━━━━━ Given entries

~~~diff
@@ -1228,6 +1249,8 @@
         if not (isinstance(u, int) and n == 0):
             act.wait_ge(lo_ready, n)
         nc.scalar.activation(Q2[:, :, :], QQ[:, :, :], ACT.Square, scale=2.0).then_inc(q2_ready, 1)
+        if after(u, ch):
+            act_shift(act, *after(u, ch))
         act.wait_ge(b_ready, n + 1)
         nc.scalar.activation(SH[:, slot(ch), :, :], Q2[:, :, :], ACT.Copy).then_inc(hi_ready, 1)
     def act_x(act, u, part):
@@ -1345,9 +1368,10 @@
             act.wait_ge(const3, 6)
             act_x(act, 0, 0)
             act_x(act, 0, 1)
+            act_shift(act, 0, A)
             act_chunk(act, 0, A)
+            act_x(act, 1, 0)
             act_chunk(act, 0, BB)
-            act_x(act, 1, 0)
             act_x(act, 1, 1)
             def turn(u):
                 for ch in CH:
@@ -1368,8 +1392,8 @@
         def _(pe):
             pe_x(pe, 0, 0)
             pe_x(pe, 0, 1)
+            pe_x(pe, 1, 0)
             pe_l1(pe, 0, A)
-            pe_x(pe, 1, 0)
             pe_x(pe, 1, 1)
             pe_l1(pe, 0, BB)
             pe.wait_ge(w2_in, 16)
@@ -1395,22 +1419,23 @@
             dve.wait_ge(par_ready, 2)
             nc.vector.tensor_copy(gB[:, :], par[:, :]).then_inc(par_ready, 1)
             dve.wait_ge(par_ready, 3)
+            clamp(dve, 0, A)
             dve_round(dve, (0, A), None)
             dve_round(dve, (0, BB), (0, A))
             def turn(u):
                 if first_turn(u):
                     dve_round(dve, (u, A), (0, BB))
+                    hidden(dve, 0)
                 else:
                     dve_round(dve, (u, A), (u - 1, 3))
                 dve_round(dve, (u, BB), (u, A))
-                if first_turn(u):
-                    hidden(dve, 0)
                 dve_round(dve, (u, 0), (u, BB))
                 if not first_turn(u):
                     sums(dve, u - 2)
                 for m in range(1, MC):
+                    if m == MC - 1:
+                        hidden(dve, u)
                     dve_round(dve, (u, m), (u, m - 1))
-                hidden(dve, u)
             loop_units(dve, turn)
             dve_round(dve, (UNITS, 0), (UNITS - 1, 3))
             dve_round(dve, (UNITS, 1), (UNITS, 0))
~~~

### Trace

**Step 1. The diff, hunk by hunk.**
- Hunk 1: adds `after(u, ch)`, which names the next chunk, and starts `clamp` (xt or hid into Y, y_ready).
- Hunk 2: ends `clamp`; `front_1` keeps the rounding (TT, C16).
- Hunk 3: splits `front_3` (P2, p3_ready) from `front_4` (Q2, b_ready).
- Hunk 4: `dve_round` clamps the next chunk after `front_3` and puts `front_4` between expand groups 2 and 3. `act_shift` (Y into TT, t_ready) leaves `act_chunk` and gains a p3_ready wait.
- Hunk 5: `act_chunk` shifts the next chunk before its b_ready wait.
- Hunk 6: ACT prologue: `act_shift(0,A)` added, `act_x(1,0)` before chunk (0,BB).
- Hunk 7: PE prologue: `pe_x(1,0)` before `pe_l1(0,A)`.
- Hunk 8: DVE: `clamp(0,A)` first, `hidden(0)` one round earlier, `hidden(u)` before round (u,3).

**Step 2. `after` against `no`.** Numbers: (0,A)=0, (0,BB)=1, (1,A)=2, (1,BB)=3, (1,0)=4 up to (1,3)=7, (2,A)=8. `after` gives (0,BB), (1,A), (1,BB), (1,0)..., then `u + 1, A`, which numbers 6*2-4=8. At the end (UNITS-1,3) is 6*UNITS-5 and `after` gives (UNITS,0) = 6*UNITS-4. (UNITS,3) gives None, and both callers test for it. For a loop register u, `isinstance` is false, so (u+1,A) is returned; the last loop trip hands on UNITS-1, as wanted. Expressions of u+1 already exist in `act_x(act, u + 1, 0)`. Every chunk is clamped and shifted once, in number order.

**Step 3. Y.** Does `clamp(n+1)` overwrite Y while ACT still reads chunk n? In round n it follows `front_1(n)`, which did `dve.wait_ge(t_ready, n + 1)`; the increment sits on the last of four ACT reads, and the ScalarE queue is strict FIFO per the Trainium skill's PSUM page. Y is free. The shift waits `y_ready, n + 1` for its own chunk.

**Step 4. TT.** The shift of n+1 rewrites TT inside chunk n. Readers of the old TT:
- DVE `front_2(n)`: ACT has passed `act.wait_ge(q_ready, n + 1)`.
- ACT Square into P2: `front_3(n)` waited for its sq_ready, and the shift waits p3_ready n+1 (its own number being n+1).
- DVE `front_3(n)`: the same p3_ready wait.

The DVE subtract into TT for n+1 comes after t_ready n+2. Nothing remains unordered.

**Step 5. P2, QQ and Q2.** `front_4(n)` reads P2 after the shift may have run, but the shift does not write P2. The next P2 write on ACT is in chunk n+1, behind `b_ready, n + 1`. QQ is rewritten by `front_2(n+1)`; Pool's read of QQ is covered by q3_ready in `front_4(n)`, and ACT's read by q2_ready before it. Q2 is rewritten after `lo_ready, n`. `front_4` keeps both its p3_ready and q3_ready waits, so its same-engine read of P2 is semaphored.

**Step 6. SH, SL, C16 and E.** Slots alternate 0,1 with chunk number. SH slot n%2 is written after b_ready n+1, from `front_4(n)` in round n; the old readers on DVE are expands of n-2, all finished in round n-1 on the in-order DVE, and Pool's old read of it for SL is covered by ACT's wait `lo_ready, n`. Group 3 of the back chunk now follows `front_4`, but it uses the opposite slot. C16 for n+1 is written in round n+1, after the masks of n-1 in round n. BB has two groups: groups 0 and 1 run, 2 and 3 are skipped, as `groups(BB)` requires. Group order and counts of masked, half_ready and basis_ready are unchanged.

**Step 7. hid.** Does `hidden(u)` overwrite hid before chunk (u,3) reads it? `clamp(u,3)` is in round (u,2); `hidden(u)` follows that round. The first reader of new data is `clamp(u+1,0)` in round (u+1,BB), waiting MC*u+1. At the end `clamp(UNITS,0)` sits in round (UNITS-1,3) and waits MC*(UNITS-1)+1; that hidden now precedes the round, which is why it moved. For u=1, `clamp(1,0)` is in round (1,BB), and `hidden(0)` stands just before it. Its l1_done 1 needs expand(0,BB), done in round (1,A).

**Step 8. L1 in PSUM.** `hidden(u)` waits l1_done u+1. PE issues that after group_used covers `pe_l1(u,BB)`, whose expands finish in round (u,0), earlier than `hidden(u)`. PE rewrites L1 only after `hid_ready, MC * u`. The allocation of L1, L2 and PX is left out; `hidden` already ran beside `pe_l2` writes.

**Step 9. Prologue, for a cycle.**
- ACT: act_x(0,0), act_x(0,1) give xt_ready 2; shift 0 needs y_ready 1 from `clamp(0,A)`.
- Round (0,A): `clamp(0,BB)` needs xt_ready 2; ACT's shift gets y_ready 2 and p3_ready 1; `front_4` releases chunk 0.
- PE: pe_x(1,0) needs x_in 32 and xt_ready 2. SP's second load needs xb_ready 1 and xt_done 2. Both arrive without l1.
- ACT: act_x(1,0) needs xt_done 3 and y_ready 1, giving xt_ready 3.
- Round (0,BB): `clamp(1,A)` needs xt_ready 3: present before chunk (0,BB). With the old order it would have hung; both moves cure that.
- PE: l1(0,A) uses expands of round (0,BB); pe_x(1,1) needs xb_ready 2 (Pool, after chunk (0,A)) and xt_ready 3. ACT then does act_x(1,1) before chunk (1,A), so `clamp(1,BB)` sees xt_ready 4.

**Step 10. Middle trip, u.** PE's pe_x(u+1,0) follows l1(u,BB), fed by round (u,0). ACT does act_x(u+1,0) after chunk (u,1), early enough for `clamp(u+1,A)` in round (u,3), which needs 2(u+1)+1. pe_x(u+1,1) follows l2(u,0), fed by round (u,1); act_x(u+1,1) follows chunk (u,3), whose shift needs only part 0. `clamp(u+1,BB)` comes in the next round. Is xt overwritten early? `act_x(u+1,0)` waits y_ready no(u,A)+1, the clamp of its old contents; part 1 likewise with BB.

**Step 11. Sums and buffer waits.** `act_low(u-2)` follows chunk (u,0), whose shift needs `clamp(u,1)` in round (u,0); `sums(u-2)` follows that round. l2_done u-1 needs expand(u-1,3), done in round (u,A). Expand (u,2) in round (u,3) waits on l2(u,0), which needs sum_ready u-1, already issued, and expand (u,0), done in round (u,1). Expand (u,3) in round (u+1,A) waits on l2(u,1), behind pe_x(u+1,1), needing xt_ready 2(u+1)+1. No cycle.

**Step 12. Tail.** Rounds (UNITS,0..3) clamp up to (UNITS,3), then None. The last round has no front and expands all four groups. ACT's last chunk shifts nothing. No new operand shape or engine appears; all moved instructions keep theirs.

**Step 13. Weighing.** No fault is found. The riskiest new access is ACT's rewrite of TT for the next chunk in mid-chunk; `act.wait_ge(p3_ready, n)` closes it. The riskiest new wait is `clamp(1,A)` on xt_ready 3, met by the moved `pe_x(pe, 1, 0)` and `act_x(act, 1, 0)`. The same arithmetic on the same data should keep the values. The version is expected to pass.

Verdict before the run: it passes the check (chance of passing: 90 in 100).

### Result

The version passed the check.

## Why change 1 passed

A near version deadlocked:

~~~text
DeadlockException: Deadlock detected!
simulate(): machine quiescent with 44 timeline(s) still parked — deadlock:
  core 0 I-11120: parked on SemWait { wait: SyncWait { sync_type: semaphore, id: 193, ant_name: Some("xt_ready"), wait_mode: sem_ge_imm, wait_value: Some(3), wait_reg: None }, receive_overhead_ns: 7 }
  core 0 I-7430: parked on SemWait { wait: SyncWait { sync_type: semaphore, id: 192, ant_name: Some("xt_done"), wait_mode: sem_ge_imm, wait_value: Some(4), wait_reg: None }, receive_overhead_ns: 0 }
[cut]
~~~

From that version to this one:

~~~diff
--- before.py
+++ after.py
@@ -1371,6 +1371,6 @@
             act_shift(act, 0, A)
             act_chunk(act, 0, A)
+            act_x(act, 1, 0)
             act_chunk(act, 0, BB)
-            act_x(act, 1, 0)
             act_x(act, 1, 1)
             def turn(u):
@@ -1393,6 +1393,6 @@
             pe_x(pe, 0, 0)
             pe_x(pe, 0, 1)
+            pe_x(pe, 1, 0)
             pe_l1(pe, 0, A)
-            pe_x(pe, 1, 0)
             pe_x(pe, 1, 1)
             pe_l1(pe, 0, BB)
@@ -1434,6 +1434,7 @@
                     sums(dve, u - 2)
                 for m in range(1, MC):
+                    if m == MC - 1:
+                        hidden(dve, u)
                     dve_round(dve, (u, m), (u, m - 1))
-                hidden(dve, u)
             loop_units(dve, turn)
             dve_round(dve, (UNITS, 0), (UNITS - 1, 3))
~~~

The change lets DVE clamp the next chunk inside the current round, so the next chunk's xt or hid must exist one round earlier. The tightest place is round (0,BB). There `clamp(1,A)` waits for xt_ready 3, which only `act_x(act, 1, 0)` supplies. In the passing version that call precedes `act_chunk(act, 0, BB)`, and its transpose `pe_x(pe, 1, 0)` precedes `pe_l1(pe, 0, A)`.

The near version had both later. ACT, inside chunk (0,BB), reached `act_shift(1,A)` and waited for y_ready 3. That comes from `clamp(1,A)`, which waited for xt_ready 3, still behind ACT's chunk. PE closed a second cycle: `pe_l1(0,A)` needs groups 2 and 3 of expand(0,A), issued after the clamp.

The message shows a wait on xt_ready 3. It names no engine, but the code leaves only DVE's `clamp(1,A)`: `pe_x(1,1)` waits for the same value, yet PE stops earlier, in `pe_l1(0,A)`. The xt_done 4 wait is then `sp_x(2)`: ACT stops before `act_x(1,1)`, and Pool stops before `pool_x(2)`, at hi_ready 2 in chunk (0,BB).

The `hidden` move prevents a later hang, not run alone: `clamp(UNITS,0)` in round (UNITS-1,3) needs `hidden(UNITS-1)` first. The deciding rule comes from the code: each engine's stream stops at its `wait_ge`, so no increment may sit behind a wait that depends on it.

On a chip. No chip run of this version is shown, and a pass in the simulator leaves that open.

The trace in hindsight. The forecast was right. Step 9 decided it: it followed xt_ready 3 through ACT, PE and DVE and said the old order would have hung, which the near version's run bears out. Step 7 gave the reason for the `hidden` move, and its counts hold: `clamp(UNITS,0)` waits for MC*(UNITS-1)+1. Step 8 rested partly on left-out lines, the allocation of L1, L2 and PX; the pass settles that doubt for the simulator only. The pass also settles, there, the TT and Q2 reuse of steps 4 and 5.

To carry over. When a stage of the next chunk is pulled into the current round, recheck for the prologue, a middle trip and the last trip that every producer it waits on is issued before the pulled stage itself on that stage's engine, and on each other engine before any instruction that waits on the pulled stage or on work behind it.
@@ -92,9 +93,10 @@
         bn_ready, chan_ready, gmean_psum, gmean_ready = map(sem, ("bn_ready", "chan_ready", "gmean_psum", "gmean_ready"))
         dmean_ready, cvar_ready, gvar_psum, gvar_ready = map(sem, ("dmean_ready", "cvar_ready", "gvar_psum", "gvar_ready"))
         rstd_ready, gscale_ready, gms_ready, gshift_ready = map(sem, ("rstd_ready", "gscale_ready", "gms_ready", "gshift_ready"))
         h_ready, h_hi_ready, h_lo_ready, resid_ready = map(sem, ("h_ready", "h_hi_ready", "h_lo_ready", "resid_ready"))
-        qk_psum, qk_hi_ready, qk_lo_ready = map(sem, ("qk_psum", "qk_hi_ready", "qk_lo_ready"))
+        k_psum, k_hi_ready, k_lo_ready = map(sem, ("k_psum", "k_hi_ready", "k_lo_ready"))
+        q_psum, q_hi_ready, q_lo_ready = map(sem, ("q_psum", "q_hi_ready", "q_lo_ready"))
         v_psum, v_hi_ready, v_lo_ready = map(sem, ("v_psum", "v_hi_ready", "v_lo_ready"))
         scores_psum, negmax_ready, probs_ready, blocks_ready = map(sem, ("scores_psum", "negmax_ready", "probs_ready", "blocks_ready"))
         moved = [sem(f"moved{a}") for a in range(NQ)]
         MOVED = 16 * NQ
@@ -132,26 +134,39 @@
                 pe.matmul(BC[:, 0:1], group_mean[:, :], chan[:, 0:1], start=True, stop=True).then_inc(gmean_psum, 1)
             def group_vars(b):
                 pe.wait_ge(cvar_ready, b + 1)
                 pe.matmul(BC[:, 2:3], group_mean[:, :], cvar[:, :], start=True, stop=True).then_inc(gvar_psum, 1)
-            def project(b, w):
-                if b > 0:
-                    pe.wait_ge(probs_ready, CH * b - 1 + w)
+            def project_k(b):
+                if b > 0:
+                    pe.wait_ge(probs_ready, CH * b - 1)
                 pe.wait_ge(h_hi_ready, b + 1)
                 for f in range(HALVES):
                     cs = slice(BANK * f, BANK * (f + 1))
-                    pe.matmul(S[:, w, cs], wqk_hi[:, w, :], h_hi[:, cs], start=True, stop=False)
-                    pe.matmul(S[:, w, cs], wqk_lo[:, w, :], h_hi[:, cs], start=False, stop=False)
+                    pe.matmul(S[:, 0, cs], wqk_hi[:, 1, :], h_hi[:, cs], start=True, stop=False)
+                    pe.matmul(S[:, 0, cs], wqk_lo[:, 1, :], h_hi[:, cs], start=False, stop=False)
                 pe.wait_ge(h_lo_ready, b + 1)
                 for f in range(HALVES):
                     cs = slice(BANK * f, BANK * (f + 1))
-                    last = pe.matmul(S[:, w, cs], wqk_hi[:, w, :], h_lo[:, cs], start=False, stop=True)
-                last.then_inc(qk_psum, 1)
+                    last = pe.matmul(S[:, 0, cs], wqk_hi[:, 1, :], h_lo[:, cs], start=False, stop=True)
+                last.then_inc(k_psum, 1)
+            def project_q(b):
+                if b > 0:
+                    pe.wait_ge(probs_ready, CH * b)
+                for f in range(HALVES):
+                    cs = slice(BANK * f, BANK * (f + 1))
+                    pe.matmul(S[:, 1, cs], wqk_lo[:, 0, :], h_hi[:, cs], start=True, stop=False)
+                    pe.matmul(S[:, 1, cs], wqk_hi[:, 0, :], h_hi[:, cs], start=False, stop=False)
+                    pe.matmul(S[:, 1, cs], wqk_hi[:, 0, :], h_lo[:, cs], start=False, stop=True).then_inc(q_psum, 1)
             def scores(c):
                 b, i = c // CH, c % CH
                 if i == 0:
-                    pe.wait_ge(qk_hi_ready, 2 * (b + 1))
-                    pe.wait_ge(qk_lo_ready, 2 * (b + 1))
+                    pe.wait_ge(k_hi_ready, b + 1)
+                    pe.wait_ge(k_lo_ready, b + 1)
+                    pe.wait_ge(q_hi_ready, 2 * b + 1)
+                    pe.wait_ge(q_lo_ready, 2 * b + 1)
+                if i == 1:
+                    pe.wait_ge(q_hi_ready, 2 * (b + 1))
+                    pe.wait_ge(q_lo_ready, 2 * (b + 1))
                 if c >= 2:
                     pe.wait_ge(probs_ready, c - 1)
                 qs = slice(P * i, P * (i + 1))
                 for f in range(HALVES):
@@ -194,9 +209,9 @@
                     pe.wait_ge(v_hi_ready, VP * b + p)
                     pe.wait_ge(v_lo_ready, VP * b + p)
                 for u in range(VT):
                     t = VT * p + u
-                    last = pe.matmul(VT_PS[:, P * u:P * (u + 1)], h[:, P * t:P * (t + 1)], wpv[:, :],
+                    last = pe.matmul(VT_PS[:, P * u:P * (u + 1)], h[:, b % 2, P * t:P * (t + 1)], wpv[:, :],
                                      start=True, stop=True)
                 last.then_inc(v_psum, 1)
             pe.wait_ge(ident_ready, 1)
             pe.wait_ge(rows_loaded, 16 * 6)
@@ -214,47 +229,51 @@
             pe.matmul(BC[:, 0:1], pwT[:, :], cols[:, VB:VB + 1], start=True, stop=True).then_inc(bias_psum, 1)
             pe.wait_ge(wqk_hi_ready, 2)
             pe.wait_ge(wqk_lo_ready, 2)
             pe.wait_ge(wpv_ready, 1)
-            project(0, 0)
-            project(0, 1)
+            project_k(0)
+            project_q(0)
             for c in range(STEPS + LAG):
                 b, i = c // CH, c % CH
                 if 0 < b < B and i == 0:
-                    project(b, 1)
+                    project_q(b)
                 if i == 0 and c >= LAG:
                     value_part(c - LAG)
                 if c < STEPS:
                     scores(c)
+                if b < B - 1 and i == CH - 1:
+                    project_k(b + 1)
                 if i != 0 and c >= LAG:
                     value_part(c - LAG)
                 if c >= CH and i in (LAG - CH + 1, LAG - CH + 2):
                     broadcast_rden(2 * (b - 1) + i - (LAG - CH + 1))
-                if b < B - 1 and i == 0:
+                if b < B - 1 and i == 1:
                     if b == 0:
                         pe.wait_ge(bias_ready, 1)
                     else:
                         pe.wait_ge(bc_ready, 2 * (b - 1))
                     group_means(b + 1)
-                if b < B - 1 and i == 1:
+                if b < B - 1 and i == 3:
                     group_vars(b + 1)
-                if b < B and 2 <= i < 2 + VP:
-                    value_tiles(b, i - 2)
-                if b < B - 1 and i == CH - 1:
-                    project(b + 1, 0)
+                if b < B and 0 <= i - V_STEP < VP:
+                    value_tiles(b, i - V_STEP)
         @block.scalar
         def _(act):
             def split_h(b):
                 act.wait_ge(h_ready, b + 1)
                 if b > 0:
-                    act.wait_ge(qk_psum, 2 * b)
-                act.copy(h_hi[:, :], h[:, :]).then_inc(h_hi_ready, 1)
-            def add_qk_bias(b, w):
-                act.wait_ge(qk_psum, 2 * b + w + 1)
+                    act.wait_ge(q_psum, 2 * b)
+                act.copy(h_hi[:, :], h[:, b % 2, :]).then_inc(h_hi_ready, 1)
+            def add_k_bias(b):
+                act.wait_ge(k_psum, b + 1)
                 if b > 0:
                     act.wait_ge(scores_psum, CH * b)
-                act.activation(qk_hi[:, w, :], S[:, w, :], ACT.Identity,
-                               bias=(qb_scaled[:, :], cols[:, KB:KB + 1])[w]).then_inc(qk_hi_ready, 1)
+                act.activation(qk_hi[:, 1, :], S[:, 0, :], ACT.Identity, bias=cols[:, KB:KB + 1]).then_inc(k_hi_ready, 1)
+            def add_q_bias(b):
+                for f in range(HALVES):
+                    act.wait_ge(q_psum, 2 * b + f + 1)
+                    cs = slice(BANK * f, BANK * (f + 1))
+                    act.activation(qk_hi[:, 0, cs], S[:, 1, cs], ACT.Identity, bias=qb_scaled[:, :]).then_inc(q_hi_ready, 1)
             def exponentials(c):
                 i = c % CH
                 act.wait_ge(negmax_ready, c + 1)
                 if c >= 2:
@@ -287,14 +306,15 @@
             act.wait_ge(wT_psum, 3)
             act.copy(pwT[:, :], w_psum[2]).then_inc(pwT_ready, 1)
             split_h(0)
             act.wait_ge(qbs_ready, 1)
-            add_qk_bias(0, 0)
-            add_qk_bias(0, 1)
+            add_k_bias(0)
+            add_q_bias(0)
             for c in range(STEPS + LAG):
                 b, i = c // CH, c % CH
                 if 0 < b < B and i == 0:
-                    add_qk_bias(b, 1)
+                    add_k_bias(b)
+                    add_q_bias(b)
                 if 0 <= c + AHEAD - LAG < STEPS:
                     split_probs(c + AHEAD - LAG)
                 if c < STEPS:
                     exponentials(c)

━━━━━━━━━━

▸ What to produce: Working from the records above, write out verbatim only the lines from the line containing "- PE: l1(0,A)" through the line containing "likewise with BB.".

▸ Output of the exercise:
- PE: l1(0,A) uses expands of round (0,BB); pe_x(1,1) needs xb_ready 2 (Pool, after chunk (0,A)) and xt_ready 3. ACT then does act_x(1,1) before chunk (1,A), so `clamp(1,BB)` sees xt_ready 4.

**Step 10. Middle trip, u.** PE's pe_x(u+1,0) follows l1(u,BB), fed by round (u,0). ACT does act_x(u+1,0) after chunk (u,1), early enough for `clamp(u+1,A)` in round (u,3), which needs 2(u+1)+1. pe_x(u+1,1) follows l2(u,0), fed by round (u,1); act_x(u+1,1) follows chunk (u,3), whose shift needs only part 0. `clamp(u+1,BB)` comes in the next round. Is xt overwritten early? `act_x(u+1,0)` waits y_ready no(u,A)+1, the clamp of its old contents; part 1 likewise with BB.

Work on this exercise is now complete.